Zur großen Streitfrage wurde die Deutschland- und Ostpolitik, die erst bei den vorgezogenen Bundestagswahlen am 17. November 1972 endgültig zu Gunsten der sozialliberalen Koalition entschieden wurde. Doch die Wähler bestätigten nicht etwa ein Konzept, das Anfang der sechziger Jahre eine Expertenkommission in langen Nachtsitzungen fertig gestellt und die SPD bis Ende des Jahrzehnts mit Hilfe einer Werbeagentur mehrheitsfähig gemacht hatte. Sie bestätigten vielmehr eine neue Politik, an deren schrittweiser Konzipierung sie selbst in den sechziger Jahren in den gesellschaftlichen und innerparteilichen Diskussionen aktiv mitgewirkt hatten. Dabei wurde gegen stärkste Widerstände das bisher vorherrschende antikommunistische Weltbild revidiert und zwei Mega-Tabus gebrochen: Keine Anerkennung der Oder-Neiße-Grenze und keine Anerkennung der DDR.
Aus heutiger Sicht eine leichte Aufgabe, die damals indessen mehr intellektuelle Anstrengungen erforderte, als eine Partei allein zu leisten vermochte. Noch wirksamer als die Außerparlamentarische Opposition war in diesen gesamtgesellschaftlichen Aufklärungsprozessen eine ,,Linksliberale intellektuelle und publizistische Opposition (,,LIPO), die sich seit den fünfziger Jahren in kritischer Solidarität zur SPD entwickelte und die eine Linkswendung im Bewusstsein und auch in der FDP begünstigte.

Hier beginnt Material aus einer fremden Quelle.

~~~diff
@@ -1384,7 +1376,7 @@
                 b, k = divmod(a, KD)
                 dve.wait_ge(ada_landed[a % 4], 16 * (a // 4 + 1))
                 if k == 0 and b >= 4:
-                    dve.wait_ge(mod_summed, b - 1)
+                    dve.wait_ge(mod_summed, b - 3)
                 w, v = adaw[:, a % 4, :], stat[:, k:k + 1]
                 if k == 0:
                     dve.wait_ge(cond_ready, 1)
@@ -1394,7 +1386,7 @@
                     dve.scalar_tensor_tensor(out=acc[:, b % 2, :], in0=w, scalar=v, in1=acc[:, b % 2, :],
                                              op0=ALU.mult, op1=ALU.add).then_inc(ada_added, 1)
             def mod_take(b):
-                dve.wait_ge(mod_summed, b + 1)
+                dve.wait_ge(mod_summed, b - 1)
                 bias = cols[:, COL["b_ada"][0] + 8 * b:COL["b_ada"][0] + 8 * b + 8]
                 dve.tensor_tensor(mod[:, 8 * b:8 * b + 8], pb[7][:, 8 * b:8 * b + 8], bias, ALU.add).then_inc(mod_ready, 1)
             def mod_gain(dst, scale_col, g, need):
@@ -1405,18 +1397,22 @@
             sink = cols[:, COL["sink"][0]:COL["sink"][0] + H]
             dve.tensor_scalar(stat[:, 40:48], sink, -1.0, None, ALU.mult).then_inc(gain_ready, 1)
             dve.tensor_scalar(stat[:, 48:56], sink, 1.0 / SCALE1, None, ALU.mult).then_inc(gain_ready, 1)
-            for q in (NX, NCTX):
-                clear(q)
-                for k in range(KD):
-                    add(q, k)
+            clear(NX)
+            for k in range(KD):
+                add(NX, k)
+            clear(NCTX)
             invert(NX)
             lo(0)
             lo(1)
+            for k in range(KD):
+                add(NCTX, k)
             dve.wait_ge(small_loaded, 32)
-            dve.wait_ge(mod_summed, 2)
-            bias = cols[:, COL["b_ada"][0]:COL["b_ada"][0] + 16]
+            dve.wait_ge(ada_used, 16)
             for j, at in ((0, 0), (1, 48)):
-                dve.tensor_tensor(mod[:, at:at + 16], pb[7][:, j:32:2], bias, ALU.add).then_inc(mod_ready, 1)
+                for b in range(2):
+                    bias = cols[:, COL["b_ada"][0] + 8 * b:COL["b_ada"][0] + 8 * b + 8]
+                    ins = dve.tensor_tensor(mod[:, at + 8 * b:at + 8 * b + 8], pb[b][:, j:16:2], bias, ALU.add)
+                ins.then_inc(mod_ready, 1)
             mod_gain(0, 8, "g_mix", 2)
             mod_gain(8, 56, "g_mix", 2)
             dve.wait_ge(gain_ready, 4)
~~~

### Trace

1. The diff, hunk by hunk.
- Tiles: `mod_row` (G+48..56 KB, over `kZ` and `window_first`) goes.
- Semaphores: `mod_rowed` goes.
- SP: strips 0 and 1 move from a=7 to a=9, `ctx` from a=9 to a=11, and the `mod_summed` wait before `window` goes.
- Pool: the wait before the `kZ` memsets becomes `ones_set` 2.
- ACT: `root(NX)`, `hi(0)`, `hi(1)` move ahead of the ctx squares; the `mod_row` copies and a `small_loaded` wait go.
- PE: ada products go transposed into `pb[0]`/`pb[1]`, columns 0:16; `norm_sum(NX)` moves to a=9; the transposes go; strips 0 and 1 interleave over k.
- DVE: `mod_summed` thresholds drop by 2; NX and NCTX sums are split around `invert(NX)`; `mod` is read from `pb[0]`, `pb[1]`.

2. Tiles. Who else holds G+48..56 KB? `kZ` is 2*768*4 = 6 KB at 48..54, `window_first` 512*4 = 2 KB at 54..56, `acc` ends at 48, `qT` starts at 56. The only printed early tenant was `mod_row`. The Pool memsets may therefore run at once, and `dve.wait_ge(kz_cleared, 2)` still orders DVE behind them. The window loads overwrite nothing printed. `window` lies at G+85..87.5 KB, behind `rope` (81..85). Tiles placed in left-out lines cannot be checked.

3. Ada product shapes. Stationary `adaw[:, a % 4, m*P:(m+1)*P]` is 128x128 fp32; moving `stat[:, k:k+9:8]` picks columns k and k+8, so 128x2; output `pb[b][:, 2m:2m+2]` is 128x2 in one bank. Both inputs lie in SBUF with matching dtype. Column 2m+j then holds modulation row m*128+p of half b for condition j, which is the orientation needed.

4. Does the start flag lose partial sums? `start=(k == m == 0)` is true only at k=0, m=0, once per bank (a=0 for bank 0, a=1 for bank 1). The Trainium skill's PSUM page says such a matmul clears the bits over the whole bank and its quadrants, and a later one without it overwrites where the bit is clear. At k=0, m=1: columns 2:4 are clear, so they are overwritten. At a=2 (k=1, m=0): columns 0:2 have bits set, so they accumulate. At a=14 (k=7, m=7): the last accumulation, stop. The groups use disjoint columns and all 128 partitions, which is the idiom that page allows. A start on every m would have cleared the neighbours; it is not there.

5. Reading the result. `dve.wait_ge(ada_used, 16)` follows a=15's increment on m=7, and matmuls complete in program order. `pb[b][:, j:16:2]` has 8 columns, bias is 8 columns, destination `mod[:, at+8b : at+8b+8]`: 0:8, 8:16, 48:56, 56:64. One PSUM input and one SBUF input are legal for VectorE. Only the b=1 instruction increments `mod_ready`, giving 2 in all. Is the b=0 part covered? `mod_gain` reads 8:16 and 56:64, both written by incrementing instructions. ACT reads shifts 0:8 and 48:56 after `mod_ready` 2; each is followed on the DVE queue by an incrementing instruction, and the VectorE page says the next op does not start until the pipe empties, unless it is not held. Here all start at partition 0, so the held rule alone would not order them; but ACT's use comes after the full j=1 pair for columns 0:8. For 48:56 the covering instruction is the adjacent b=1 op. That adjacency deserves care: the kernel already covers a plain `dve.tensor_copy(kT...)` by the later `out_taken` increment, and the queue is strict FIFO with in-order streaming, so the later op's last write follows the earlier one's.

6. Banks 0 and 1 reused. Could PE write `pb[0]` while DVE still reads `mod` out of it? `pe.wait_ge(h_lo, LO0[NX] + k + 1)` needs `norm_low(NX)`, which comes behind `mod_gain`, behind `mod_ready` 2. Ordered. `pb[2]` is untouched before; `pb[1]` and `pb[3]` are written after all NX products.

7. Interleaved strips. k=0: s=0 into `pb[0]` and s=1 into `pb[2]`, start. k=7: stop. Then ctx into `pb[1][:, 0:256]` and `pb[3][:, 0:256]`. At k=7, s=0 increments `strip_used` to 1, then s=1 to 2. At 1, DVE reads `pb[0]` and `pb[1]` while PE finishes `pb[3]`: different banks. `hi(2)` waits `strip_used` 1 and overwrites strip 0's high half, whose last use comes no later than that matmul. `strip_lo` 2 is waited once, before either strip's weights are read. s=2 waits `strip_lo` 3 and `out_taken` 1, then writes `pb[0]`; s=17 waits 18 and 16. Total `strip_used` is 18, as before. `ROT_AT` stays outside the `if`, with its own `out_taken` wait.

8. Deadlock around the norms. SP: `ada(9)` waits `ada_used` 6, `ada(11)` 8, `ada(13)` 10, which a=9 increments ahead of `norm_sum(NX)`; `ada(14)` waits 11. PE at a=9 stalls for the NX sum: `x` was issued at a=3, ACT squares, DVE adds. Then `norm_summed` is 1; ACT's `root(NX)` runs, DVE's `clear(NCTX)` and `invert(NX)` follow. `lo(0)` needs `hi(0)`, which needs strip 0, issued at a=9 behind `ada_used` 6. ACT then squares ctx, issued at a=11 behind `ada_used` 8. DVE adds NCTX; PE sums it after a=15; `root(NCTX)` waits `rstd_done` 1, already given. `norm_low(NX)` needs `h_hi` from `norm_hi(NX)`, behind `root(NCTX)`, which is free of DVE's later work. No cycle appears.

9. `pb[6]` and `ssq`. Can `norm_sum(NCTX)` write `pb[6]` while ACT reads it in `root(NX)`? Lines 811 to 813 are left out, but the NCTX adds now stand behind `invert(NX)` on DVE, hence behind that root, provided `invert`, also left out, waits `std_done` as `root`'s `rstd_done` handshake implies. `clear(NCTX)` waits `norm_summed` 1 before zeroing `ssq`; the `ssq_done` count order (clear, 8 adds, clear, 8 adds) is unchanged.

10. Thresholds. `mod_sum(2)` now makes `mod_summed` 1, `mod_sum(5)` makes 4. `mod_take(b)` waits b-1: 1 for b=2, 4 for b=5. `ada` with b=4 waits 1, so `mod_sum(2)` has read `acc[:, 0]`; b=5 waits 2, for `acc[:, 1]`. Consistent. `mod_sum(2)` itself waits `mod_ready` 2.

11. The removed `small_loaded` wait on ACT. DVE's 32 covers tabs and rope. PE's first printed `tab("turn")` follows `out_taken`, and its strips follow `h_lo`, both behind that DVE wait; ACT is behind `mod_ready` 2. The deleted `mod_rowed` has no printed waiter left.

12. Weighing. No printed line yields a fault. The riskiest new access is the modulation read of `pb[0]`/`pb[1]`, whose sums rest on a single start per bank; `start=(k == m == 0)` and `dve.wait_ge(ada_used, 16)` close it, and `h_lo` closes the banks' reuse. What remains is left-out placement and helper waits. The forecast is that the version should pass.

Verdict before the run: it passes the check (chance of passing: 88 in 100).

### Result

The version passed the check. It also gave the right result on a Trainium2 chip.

Nur einige Stichworte zu dieser LIPO: Wissenschaftler und Publizisten kritisierten in Büchern, Aufsätzen und Diskussionen die lähmenden Illusionen und Tabus der antikommunistischen Politik: Peter Bender, Zehn Gründe für die Anerkennung der DDR (1968), die Denkschriften der Evangelischen Kirche (1962, 1965, 1968). Einflussreiche Medien, u. a. DIE ZEIT, DER SPIEGEL, Frankfurter Rundschau, Fernsehmagazine, wurden zu Sprachrohren für ein neues Denken. In den von Günter Grass initiierten Sozialdemokratischen Wählerinitiativen (1965, 1969, 1972) warben bekannte Intellektuelle und populäre Künstler, gemeinsam mit engagierten Bürgern, für eine neue Politik und für Willy Brandt.

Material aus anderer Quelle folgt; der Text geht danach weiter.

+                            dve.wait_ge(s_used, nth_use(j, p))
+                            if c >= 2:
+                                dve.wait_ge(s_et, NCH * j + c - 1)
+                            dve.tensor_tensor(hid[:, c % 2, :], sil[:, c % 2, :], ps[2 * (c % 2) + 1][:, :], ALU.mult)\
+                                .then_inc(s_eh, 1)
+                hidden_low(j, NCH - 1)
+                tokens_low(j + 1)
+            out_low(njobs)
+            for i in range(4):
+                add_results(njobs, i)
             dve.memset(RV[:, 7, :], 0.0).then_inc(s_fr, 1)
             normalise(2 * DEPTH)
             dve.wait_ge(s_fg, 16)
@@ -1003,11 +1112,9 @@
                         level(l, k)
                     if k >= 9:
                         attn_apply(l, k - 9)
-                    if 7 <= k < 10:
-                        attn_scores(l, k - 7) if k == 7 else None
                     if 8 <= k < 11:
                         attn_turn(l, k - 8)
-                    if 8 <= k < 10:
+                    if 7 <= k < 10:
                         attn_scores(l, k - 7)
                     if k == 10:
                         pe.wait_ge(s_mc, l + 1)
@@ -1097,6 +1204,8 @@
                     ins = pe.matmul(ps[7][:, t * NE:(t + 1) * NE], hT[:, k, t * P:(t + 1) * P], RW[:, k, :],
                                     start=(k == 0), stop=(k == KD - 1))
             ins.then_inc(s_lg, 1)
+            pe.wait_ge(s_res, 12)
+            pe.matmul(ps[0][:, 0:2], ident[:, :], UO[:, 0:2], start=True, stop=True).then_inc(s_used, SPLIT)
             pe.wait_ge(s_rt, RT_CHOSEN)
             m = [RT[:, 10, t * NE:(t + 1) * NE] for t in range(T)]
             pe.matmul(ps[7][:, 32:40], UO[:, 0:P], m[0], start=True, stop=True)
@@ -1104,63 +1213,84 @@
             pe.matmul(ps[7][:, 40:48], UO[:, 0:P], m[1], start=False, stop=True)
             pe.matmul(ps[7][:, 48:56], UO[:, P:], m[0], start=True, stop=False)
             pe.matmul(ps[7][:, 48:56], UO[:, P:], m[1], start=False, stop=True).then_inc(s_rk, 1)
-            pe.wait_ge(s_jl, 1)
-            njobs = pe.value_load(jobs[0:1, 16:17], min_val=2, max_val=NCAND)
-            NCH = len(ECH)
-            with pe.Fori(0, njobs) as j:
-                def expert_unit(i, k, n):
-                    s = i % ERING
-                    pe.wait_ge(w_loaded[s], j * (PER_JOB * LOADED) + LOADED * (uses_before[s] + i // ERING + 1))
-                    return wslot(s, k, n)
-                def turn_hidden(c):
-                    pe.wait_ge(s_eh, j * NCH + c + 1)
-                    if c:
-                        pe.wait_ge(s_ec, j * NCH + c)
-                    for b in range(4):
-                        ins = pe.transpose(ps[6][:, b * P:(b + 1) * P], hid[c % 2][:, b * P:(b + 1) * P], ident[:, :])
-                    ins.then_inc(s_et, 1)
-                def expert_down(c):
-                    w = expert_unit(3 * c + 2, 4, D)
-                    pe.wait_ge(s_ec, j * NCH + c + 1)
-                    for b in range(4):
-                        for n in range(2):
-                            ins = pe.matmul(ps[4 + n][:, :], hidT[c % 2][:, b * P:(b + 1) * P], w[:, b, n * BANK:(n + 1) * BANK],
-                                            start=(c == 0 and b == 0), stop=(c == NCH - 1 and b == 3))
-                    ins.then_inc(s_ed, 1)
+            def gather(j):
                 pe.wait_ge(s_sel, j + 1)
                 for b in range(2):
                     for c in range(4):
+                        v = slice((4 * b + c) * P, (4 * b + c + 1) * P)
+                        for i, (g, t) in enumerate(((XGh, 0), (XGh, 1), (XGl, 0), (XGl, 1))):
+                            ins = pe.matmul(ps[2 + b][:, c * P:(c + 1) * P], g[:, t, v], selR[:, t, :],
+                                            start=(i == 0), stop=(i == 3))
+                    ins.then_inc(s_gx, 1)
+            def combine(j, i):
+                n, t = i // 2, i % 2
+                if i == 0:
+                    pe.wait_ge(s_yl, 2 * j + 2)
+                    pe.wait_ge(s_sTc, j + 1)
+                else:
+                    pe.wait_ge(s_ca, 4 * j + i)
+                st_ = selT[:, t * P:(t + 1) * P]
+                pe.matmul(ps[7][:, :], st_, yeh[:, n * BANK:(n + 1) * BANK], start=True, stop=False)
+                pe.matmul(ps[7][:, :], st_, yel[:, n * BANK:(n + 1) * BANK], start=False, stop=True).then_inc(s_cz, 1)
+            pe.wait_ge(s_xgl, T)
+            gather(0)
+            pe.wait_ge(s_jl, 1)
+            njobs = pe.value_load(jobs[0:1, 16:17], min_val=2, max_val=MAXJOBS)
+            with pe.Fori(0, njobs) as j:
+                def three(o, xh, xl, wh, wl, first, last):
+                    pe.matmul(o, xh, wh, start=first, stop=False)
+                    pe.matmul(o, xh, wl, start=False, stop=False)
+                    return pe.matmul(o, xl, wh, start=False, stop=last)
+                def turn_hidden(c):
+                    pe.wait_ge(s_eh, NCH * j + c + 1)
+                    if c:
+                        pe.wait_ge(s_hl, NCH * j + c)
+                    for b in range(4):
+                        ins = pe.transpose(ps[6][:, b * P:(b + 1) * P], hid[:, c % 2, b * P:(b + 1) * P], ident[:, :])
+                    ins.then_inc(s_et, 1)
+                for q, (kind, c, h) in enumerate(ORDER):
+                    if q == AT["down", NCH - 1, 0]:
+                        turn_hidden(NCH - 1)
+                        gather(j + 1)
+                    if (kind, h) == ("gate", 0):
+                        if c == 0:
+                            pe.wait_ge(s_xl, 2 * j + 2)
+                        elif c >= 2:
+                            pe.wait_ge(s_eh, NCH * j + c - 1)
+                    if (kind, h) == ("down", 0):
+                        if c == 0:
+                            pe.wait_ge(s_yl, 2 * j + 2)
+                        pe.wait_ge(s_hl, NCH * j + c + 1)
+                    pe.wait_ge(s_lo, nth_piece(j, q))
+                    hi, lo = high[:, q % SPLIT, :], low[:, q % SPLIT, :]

Bei den vorgezogenen Bundestagswahlen im November 1972 erreichte die gesamtgesellschaftliche Politisierung und Mobilisierung (,,Willy wählen!) ihren Höhepunkt: Mit der Rekordwahlbeteiligung von 91,1 Prozent erreichte die SPD ihr bisher bestes Ergebnis: 45,8 Prozent. Adenauer hatte die Bundesrepublik in das politische und militärische Bündnis mit dem Westen geführt. Aber erst mit Willy Brandts Politik der Aussöhnung mit dem Osten hat sich in der Bundesrepublik auch die demokratische politische Kultur der westlichen Gesellschaften durchgesetzt.